▶ **Instructions to follow**
Each of the entries beneath this task should be written out exactly.

Collected data entries
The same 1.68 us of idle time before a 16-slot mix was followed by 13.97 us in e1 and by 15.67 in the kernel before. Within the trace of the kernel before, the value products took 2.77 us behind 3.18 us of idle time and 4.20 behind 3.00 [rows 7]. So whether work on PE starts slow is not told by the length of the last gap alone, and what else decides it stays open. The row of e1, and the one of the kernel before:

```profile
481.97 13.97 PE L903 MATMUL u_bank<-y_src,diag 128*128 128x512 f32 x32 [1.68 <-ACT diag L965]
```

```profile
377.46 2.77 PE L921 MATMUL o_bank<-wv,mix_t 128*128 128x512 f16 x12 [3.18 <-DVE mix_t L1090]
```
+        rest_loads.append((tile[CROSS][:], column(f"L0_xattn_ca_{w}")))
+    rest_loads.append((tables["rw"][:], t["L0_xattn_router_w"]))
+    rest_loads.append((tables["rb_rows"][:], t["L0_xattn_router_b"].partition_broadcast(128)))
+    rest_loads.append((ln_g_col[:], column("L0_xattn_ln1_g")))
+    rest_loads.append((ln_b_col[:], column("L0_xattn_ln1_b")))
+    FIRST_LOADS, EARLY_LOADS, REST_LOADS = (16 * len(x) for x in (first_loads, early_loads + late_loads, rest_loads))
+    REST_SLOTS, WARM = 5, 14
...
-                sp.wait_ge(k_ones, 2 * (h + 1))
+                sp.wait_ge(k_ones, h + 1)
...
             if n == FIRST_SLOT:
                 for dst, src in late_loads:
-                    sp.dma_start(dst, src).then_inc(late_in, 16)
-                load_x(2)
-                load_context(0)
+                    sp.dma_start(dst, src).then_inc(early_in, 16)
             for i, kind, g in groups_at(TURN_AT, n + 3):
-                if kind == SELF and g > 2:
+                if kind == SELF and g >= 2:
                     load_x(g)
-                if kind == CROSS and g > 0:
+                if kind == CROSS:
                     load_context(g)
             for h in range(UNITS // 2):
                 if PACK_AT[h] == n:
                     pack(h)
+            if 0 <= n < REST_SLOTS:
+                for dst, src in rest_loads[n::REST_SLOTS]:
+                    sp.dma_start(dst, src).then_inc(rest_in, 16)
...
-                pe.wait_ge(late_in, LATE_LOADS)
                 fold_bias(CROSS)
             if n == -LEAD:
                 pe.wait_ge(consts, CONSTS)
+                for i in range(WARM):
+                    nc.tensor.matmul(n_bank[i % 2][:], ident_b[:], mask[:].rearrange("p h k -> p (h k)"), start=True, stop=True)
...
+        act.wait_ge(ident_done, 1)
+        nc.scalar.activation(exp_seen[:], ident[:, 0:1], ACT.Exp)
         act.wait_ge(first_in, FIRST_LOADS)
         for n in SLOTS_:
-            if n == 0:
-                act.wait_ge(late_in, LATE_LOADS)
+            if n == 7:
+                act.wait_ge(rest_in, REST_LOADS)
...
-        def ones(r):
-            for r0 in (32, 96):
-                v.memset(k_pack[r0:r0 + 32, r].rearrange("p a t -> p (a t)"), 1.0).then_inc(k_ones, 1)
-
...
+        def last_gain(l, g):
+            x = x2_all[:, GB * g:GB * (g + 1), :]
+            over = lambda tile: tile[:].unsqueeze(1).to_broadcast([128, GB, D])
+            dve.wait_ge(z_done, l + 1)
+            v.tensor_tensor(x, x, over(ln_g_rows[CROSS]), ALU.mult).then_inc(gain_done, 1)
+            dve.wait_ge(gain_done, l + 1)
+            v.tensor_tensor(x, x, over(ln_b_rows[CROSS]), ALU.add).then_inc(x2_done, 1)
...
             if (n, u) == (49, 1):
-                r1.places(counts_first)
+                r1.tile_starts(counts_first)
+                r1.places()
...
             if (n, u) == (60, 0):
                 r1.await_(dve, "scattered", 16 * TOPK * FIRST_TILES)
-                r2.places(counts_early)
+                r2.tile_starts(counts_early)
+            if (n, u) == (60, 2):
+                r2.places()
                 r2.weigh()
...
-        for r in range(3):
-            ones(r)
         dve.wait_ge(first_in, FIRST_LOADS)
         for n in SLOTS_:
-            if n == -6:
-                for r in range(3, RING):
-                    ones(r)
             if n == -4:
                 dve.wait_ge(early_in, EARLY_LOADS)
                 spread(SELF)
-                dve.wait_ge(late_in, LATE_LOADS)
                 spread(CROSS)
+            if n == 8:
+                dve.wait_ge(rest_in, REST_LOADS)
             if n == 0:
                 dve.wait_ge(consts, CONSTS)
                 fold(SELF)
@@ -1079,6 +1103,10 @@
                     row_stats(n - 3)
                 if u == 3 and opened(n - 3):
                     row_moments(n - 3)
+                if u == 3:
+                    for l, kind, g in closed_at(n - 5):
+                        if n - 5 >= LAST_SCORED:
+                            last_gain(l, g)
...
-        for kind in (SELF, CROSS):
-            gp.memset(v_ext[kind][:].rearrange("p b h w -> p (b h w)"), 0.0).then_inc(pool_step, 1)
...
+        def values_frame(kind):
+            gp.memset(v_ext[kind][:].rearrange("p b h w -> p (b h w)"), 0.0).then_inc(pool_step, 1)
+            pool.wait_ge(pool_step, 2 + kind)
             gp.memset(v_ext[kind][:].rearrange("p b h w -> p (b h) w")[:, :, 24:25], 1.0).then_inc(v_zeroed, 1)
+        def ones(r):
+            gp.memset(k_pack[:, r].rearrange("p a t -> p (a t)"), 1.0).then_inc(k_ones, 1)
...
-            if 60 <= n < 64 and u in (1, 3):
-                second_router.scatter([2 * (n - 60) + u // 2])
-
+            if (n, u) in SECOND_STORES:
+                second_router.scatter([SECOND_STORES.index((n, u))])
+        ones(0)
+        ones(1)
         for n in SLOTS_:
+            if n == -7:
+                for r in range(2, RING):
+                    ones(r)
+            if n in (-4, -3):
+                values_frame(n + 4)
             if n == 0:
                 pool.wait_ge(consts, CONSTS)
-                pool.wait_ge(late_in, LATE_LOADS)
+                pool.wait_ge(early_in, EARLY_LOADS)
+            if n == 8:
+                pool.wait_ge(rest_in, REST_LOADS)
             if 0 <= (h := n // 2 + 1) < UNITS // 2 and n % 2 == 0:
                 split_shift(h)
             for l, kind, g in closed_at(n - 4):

▶ **Solution**
The same 1.68 us of idle time before a 16-slot mix was followed by 13.97 us in e1 and by 15.67 in the kernel before. Within the trace of the kernel before, the value products took 2.77 us behind 3.18 us of idle time and 4.20 behind 3.00 [rows 7]. So whether work on PE starts slow is not told by the length of the last gap alone, and what else decides it stays open. The row of e1, and the one of the kernel before:

```profile
481.97 13.97 PE L903 MATMUL u_bank<-y_src,diag 128*128 128x512 f32 x32 [1.68 <-ACT diag L965]
```

```profile
377.46 2.77 PE L921 MATMUL o_bank<-wv,mix_t 128*128 128x512 f16 x12 [3.18 <-DVE mix_t L1090]
```
+        rest_loads.append((tile[CROSS][:], column(f"L0_xattn_ca_{w}")))
+    rest_loads.append((tables["rw"][:], t["L0_xattn_router_w"]))
+    rest_loads.append((tables["rb_rows"][:], t["L0_xattn_router_b"].partition_broadcast(128)))
+    rest_loads.append((ln_g_col[:], column("L0_xattn_ln1_g")))
+    rest_loads.append((ln_b_col[:], column("L0_xattn_ln1_b")))
+    FIRST_LOADS, EARLY_LOADS, REST_LOADS = (16 * len(x) for x in (first_loads, early_loads + late_loads, rest_loads))
+    REST_SLOTS, WARM = 5, 14
...
-                sp.wait_ge(k_ones, 2 * (h + 1))
+                sp.wait_ge(k_ones, h + 1)
...
             if n == FIRST_SLOT:
                 for dst, src in late_loads:
-                    sp.dma_start(dst, src).then_inc(late_in, 16)
-                load_x(2)
-                load_context(0)
+                    sp.dma_start(dst, src).then_inc(early_in, 16)
             for i, kind, g in groups_at(TURN_AT, n + 3):
-                if kind == SELF and g > 2:
+                if kind == SELF and g >= 2:
                     load_x(g)
-                if kind == CROSS and g > 0:
+                if kind == CROSS:
                     load_context(g)
             for h in range(UNITS // 2):
                 if PACK_AT[h] == n:
                     pack(h)
+            if 0 <= n < REST_SLOTS:
+                for dst, src in rest_loads[n::REST_SLOTS]:
+                    sp.dma_start(dst, src).then_inc(rest_in, 16)
...
-                pe.wait_ge(late_in, LATE_LOADS)
                 fold_bias(CROSS)
             if n == -LEAD:
                 pe.wait_ge(consts, CONSTS)
+                for i in range(WARM):
+                    nc.tensor.matmul(n_bank[i % 2][:], ident_b[:], mask[:].rearrange("p h k -> p (h k)"), start=True, stop=True)
...
+        act.wait_ge(ident_done, 1)
+        nc.scalar.activation(exp_seen[:], ident[:, 0:1], ACT.Exp)
         act.wait_ge(first_in, FIRST_LOADS)
         for n in SLOTS_:
-            if n == 0:
-                act.wait_ge(late_in, LATE_LOADS)
+            if n == 7:
+                act.wait_ge(rest_in, REST_LOADS)
...
-        def ones(r):
-            for r0 in (32, 96):
-                v.memset(k_pack[r0:r0 + 32, r].rearrange("p a t -> p (a t)"), 1.0).then_inc(k_ones, 1)
-
...
+        def last_gain(l, g):
+            x = x2_all[:, GB * g:GB * (g + 1), :]
+            over = lambda tile: tile[:].unsqueeze(1).to_broadcast([128, GB, D])
+            dve.wait_ge(z_done, l + 1)
+            v.tensor_tensor(x, x, over(ln_g_rows[CROSS]), ALU.mult).then_inc(gain_done, 1)
+            dve.wait_ge(gain_done, l + 1)
+            v.tensor_tensor(x, x, over(ln_b_rows[CROSS]), ALU.add).then_inc(x2_done, 1)
...
             if (n, u) == (49, 1):
-                r1.places(counts_first)
+                r1.tile_starts(counts_first)
+                r1.places()
...
             if (n, u) == (60, 0):
                 r1.await_(dve, "scattered", 16 * TOPK * FIRST_TILES)
-                r2.places(counts_early)
+                r2.tile_starts(counts_early)
+            if (n, u) == (60, 2):
+                r2.places()
                 r2.weigh()
...
-        for r in range(3):
-            ones(r)
         dve.wait_ge(first_in, FIRST_LOADS)
         for n in SLOTS_:
-            if n == -6:
-                for r in range(3, RING):
-                    ones(r)
             if n == -4:
                 dve.wait_ge(early_in, EARLY_LOADS)
                 spread(SELF)
-                dve.wait_ge(late_in, LATE_LOADS)
                 spread(CROSS)
+            if n == 8:
+                dve.wait_ge(rest_in, REST_LOADS)
             if n == 0:
                 dve.wait_ge(consts, CONSTS)
                 fold(SELF)
@@ -1079,6 +1103,10 @@
                     row_stats(n - 3)
                 if u == 3 and opened(n - 3):
                     row_moments(n - 3)
+                if u == 3:
+                    for l, kind, g in closed_at(n - 5):
+                        if n - 5 >= LAST_SCORED:
+                            last_gain(l, g)
...
-        for kind in (SELF, CROSS):
-            gp.memset(v_ext[kind][:].rearrange("p b h w -> p (b h w)"), 0.0).then_inc(pool_step, 1)
...
+        def values_frame(kind):
+            gp.memset(v_ext[kind][:].rearrange("p b h w -> p (b h w)"), 0.0).then_inc(pool_step, 1)
+            pool.wait_ge(pool_step, 2 + kind)
             gp.memset(v_ext[kind][:].rearrange("p b h w -> p (b h) w")[:, :, 24:25], 1.0).then_inc(v_zeroed, 1)
+        def ones(r):
+            gp.memset(k_pack[:, r].rearrange("p a t -> p (a t)"), 1.0).then_inc(k_ones, 1)
...
-            if 60 <= n < 64 and u in (1, 3):
-                second_router.scatter([2 * (n - 60) + u // 2])
-
+            if (n, u) in SECOND_STORES:
+                second_router.scatter([SECOND_STORES.index((n, u))])
+        ones(0)
+        ones(1)
         for n in SLOTS_:
+            if n == -7:
+                for r in range(2, RING):
+                    ones(r)
+            if n in (-4, -3):
+                values_frame(n + 4)
             if n == 0:
                 pool.wait_ge(consts, CONSTS)
-                pool.wait_ge(late_in, LATE_LOADS)
+                pool.wait_ge(early_in, EARLY_LOADS)
+            if n == 8:
+                pool.wait_ge(rest_in, REST_LOADS)
             if 0 <= (h := n // 2 + 1) < UNITS // 2 and n % 2 == 0:
                 split_shift(h)
             for l, kind, g in closed_at(n - 4):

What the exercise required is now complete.